■ **THE TASK**
If a line in the data contains "releaser", copy it out.

■ **Data items**
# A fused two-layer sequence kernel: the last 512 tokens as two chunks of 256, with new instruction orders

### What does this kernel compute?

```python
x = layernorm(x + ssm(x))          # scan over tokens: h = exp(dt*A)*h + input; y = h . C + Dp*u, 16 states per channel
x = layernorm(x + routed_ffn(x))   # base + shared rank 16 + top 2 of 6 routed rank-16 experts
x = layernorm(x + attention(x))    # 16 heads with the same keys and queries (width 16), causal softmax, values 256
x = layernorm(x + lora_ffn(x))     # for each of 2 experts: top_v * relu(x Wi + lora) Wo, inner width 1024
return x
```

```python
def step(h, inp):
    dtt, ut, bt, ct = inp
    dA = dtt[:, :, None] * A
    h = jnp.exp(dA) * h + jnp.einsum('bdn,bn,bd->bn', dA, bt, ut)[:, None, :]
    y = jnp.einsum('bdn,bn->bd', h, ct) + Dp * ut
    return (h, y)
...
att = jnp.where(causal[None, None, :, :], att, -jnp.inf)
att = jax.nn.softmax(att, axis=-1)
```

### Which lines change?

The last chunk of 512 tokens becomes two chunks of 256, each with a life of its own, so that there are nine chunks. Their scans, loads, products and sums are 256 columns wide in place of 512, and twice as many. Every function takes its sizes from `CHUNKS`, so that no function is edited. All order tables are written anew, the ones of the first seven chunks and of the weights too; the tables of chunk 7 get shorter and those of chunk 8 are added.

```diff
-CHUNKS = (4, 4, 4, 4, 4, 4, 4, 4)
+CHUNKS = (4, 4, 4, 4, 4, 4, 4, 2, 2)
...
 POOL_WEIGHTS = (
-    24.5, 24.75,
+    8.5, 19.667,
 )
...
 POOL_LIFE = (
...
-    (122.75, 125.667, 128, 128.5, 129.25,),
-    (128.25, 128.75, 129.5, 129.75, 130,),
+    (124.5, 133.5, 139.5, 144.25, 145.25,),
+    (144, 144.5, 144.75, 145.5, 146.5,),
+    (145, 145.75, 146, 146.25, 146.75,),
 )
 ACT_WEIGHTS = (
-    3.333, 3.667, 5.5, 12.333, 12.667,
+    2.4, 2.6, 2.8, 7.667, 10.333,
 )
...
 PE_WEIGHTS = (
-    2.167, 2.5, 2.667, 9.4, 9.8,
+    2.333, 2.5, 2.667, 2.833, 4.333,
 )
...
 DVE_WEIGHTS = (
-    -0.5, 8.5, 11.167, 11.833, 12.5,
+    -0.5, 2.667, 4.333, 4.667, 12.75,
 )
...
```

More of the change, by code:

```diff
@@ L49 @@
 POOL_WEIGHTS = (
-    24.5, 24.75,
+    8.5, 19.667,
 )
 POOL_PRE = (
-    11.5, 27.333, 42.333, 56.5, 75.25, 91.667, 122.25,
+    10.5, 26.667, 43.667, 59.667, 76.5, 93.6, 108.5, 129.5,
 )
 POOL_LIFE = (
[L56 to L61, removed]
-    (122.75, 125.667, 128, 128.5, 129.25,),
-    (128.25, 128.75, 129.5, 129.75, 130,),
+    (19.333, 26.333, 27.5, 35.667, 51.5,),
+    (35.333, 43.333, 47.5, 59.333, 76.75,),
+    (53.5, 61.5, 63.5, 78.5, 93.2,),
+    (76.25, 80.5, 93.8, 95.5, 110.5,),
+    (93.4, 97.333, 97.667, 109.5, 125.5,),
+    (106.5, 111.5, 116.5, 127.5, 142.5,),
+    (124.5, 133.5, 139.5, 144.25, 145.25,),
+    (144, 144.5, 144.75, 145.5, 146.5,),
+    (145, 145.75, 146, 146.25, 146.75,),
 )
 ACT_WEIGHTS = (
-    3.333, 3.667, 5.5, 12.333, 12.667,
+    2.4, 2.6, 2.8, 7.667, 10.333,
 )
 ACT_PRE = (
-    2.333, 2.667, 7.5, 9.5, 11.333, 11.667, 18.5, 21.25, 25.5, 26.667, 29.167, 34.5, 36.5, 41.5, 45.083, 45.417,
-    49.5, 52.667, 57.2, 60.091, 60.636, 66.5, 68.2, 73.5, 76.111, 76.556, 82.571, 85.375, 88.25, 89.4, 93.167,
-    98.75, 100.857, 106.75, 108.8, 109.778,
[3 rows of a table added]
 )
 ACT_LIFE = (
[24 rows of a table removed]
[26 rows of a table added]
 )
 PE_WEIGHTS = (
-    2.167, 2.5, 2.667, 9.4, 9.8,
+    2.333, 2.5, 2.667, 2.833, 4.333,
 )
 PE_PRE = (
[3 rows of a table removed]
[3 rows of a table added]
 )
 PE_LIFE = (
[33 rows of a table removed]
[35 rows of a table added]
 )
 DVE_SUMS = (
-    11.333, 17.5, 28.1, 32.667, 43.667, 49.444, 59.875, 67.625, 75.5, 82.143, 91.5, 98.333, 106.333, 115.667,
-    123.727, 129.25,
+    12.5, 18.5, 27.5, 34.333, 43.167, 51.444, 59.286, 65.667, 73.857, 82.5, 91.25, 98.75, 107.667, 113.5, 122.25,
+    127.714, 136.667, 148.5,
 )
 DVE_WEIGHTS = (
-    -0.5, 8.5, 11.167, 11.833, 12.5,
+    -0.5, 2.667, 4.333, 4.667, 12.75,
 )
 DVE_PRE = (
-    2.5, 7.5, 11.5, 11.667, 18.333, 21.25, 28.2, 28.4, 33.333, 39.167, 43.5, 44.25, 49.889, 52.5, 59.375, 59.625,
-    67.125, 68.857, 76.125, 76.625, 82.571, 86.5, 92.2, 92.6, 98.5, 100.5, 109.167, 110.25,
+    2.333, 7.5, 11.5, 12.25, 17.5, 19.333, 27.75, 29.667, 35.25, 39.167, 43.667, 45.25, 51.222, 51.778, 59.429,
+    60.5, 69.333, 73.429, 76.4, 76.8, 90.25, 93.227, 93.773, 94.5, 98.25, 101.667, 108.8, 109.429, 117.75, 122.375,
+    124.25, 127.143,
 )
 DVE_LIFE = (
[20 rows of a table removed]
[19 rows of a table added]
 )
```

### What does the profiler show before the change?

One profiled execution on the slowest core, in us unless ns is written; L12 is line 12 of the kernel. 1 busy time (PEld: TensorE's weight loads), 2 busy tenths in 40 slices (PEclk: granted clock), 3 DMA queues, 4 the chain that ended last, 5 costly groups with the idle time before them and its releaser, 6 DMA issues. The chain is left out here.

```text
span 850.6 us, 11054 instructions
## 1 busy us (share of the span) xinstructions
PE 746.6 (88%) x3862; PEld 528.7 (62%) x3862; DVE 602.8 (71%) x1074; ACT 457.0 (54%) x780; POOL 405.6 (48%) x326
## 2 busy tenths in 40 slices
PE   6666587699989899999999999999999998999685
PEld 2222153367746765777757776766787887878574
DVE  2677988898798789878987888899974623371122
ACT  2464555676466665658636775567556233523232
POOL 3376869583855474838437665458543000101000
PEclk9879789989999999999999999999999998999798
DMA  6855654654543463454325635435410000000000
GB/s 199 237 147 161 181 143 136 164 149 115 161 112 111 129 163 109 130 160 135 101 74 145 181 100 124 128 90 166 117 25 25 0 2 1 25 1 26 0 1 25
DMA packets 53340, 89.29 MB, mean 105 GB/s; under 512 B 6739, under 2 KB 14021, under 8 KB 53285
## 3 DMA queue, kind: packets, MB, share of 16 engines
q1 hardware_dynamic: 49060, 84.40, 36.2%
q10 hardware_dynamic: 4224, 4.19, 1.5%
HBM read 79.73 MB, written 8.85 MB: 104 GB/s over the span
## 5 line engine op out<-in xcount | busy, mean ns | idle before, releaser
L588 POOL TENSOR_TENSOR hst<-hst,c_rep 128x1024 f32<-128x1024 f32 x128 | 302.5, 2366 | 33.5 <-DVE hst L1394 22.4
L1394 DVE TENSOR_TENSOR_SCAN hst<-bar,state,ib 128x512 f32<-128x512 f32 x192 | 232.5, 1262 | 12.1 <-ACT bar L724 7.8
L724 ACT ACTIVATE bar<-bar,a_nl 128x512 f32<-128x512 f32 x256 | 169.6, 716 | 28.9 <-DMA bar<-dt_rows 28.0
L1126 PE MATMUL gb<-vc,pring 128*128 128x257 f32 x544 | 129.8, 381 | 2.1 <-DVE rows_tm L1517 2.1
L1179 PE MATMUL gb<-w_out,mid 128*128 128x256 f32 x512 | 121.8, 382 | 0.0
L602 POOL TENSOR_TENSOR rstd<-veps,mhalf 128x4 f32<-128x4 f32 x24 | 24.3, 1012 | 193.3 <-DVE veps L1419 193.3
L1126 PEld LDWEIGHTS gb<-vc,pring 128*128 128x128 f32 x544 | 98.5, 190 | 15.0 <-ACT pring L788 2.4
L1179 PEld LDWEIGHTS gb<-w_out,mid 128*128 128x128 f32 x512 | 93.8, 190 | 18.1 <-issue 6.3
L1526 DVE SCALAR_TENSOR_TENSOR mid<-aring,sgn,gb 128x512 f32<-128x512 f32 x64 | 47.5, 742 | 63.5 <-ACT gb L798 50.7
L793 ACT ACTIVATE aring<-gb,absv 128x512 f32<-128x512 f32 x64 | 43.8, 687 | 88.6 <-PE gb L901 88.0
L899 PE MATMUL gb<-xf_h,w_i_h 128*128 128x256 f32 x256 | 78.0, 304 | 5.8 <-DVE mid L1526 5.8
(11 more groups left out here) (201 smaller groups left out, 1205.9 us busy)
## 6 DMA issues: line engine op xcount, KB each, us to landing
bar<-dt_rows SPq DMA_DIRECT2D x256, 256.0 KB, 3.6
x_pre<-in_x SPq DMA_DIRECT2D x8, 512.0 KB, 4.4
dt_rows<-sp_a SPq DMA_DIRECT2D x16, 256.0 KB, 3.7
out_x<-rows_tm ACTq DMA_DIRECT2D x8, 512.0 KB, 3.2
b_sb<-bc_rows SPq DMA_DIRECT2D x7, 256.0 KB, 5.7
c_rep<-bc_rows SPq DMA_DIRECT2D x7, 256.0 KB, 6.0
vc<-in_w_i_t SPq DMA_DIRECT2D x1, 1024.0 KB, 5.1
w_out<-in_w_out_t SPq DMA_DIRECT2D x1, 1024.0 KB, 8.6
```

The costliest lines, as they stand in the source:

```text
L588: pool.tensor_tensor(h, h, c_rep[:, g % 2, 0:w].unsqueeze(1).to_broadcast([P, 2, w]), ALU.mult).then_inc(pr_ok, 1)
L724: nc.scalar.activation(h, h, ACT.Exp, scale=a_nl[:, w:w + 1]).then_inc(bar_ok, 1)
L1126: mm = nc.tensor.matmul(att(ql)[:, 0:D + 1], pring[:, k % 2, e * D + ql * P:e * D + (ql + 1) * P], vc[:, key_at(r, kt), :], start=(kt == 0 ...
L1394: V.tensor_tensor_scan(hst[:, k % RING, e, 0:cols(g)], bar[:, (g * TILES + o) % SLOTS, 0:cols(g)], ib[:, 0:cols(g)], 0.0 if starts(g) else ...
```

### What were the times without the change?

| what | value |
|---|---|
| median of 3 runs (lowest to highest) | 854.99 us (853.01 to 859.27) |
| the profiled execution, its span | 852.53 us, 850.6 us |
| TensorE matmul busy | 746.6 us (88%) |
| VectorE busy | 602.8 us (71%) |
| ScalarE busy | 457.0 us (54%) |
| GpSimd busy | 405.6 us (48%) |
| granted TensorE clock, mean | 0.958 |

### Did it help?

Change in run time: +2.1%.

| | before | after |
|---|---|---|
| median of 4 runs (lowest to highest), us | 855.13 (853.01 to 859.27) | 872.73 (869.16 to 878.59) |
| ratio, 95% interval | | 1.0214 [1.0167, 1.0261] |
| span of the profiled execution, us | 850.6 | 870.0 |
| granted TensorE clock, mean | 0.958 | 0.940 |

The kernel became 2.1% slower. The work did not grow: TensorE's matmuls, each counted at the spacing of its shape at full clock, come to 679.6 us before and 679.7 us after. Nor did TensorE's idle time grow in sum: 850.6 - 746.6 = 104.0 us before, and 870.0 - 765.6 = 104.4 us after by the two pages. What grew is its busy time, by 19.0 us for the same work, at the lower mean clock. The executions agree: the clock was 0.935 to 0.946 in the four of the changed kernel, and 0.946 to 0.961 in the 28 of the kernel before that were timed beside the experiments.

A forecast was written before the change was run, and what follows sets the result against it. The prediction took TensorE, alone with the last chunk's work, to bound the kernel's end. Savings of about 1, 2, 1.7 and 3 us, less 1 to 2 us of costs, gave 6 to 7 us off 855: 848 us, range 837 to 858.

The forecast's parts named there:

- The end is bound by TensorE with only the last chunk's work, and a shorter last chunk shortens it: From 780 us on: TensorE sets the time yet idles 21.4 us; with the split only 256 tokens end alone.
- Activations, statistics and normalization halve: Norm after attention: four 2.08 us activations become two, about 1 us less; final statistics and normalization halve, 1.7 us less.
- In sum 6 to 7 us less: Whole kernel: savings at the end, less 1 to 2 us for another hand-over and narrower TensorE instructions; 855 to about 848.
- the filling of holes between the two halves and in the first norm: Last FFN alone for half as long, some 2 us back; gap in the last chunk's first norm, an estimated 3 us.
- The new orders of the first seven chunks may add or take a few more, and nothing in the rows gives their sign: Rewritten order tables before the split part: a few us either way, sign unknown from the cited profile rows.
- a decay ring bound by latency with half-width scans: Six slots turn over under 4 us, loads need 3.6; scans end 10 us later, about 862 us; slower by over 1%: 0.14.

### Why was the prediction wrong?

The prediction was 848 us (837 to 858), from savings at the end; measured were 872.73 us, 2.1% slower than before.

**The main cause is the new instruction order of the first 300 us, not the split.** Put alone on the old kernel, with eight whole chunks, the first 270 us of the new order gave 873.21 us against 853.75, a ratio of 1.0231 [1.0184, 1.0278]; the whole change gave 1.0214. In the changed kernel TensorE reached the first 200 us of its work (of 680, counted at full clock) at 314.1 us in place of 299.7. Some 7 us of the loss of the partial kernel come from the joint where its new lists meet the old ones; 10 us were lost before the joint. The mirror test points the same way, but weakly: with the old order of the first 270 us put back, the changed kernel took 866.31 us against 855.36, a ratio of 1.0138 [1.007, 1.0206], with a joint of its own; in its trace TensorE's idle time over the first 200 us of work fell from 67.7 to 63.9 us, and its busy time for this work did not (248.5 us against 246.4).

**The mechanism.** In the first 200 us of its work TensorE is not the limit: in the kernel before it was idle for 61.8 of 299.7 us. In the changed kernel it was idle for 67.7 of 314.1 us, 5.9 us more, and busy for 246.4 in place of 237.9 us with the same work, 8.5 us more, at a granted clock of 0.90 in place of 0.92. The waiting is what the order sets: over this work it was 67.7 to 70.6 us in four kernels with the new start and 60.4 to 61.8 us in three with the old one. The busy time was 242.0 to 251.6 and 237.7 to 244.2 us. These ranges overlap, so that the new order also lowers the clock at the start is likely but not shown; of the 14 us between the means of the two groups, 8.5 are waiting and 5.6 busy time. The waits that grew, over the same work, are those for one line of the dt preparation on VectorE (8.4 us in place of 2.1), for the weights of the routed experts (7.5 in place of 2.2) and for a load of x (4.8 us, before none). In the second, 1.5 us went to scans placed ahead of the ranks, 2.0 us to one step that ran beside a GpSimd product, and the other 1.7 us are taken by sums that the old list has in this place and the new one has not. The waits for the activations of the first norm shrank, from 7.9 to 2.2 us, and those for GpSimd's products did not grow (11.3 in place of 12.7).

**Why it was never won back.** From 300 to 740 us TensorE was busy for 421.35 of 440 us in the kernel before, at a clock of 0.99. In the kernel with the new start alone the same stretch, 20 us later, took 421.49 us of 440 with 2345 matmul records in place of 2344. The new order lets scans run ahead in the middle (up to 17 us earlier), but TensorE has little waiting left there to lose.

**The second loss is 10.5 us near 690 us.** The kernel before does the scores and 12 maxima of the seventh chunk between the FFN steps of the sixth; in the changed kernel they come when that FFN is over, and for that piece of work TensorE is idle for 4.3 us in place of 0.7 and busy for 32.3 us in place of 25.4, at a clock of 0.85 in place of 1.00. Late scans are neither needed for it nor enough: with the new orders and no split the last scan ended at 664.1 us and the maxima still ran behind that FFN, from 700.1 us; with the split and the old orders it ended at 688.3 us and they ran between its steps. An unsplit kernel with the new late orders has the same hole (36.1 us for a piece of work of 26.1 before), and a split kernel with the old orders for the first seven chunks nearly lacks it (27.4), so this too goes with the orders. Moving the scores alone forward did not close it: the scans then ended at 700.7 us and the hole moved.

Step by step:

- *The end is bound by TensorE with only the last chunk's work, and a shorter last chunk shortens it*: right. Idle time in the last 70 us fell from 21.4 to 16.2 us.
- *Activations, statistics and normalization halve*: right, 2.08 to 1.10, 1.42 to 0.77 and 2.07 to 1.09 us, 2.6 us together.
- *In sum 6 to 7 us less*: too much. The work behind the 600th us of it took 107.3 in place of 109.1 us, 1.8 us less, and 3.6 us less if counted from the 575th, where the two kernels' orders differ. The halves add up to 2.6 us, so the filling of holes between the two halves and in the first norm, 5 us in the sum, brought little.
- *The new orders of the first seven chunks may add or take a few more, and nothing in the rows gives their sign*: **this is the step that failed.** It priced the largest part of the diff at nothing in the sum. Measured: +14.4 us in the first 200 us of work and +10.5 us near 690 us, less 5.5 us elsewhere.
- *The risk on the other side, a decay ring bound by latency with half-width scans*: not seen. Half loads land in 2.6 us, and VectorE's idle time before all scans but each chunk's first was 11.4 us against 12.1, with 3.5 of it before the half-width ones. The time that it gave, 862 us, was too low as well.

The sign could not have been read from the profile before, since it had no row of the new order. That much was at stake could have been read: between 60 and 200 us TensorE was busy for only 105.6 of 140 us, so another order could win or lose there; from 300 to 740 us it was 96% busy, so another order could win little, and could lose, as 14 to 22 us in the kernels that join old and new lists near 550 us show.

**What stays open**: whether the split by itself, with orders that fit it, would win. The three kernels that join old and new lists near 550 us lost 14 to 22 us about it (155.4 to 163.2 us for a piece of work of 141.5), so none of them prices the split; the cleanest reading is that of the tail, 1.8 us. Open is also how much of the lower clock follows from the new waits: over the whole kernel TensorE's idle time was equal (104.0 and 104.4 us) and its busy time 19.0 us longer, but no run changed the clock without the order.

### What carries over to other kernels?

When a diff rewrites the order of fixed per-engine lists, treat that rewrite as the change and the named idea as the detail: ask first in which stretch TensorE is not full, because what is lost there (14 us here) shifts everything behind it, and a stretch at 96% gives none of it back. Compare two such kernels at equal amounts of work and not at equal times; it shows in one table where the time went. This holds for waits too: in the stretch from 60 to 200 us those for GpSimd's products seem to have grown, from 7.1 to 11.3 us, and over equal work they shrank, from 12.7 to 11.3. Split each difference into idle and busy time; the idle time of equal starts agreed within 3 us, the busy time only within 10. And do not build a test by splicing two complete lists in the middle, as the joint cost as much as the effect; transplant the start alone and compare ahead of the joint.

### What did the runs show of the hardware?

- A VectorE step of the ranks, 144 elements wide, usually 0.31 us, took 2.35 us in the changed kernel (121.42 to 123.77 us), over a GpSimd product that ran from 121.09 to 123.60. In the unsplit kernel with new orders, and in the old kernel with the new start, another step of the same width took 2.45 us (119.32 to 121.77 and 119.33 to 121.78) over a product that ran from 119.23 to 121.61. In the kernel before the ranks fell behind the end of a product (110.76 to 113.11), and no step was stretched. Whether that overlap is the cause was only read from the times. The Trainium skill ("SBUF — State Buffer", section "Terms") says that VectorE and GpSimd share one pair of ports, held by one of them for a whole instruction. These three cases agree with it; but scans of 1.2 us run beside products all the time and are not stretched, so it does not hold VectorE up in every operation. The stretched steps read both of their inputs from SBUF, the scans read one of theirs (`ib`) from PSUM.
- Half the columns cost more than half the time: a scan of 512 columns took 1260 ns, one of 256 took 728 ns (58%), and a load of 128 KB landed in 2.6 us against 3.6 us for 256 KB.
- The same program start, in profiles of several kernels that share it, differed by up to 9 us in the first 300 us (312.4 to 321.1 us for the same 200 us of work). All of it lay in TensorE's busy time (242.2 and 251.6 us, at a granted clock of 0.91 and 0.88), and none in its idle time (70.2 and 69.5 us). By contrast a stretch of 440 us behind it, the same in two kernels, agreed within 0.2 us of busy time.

■ **RESPONSE AREA**
One profiled execution on the slowest core, in us unless ns is written; L12 is line 12 of the kernel. 1 busy time (PEld: TensorE's weight loads), 2 busy tenths in 40 slices (PEclk: granted clock), 3 DMA queues, 4 the chain that ended last, 5 costly groups with the idle time before them and its releaser, 6 DMA issues. The chain is left out here.
## 5 line engine op out<-in xcount | busy, mean ns | idle before, releaser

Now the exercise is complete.